[Entries taken from a collection]
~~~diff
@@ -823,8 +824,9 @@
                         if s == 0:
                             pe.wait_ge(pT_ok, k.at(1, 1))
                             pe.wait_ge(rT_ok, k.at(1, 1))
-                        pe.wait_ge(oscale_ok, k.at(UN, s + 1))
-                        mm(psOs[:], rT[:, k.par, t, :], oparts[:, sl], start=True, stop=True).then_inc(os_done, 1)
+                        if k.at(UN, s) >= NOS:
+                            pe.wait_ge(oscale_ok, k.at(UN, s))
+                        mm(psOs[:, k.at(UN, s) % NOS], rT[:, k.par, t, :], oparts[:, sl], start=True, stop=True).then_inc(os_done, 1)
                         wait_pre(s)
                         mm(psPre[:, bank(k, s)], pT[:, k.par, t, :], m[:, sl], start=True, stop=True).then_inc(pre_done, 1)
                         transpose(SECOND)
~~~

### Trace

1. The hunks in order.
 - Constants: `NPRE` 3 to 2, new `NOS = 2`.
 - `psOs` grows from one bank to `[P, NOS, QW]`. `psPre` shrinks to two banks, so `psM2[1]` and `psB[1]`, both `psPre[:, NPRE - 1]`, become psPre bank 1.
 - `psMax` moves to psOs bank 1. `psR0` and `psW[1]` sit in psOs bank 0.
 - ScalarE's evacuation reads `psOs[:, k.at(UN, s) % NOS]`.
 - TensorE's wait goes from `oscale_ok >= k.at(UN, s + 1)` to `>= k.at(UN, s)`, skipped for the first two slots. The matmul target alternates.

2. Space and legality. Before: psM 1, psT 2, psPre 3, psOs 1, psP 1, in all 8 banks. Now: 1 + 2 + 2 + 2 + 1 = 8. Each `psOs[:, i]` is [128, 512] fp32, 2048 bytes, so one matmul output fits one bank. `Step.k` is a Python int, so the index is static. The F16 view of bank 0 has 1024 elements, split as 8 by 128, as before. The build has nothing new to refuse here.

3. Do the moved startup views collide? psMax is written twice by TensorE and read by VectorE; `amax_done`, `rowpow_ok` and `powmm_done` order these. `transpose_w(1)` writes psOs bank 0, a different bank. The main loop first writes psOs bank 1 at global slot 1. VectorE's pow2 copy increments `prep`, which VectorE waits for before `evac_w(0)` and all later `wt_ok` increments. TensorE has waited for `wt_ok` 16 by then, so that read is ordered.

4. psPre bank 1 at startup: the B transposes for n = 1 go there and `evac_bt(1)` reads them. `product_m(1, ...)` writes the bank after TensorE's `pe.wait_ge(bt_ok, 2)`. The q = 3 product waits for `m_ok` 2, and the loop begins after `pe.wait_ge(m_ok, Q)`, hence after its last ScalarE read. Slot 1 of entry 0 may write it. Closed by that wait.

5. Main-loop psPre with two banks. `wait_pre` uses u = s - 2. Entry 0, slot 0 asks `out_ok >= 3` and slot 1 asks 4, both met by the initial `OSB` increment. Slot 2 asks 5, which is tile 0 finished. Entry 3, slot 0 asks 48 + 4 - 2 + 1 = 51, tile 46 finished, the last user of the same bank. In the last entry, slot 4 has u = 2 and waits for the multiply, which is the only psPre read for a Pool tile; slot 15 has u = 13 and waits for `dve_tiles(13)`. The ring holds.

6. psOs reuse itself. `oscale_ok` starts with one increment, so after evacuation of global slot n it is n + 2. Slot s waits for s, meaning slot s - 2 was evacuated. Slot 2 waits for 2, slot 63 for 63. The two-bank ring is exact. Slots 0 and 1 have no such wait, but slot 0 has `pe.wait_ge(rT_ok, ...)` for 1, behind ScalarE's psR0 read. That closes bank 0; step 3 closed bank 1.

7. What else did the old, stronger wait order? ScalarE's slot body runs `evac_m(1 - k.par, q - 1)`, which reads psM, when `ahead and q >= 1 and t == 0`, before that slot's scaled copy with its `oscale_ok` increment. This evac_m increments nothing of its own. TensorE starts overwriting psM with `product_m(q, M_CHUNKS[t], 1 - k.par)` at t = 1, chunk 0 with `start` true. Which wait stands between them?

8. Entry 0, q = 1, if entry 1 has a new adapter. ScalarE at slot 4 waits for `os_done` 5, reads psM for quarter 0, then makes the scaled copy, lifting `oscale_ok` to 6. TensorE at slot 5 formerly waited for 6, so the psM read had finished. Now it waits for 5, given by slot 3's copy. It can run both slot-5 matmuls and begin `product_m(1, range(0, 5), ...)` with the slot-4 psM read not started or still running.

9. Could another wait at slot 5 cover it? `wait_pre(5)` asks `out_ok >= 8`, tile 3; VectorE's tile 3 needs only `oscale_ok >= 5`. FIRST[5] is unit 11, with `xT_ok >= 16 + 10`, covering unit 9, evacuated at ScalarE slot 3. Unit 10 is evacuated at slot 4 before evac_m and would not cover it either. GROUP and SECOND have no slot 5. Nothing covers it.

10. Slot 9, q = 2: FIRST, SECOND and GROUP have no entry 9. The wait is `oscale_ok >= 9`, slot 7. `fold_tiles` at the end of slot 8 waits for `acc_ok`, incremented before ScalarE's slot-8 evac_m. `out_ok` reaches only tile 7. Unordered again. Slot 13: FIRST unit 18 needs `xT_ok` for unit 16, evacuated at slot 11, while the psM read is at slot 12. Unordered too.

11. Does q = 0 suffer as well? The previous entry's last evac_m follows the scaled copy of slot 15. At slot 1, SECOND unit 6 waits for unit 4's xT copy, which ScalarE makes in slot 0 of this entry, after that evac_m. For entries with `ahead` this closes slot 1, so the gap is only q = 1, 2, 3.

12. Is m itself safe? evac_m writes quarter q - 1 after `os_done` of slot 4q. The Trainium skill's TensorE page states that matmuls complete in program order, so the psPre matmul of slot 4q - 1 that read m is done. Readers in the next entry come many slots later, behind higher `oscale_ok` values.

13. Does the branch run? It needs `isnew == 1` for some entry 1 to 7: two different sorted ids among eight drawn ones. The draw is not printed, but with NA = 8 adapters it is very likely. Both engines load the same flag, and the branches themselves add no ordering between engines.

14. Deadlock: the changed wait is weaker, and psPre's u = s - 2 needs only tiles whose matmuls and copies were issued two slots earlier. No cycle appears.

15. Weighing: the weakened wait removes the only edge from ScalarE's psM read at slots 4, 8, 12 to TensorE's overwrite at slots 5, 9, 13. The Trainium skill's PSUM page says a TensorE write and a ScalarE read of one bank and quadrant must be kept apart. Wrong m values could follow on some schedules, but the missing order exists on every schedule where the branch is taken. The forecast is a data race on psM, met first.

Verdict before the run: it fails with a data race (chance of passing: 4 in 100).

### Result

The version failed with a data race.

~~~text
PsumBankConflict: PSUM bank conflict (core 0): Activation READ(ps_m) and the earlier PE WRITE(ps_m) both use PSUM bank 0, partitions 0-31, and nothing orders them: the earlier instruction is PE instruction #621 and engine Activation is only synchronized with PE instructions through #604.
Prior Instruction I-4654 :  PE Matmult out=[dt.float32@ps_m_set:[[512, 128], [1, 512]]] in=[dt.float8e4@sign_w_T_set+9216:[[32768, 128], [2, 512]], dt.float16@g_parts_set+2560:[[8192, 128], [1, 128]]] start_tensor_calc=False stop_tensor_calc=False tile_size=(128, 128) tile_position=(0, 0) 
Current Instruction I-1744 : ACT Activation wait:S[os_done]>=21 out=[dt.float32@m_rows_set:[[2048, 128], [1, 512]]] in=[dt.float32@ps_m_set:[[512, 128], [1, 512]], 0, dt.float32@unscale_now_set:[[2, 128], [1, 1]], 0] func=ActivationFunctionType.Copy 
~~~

*HOW TO COMPLETE THIS TASK:* Lines above with the string "psMax" need to be found and copied.

*WORKED SOLUTION:*
 - `psMax` moves to psOs bank 1. `psR0` and `psW[1]` sit in psOs bank 0.
3. Do the moved startup views collide? psMax is written twice by TensorE and read by VectorE; `amax_done`, `rowpow_ok` and `powmm_done` order these. `transpose_w(1)` writes psOs bank 0, a different bank. The main loop first writes psOs bank 1 at global slot 1. VectorE's pow2 copy increments `prep`, which VectorE waits for before `evac_w(0)` and all later `wt_ok` increments. TensorE has waited for `wt_ok` 16 by then, so that read is ordered.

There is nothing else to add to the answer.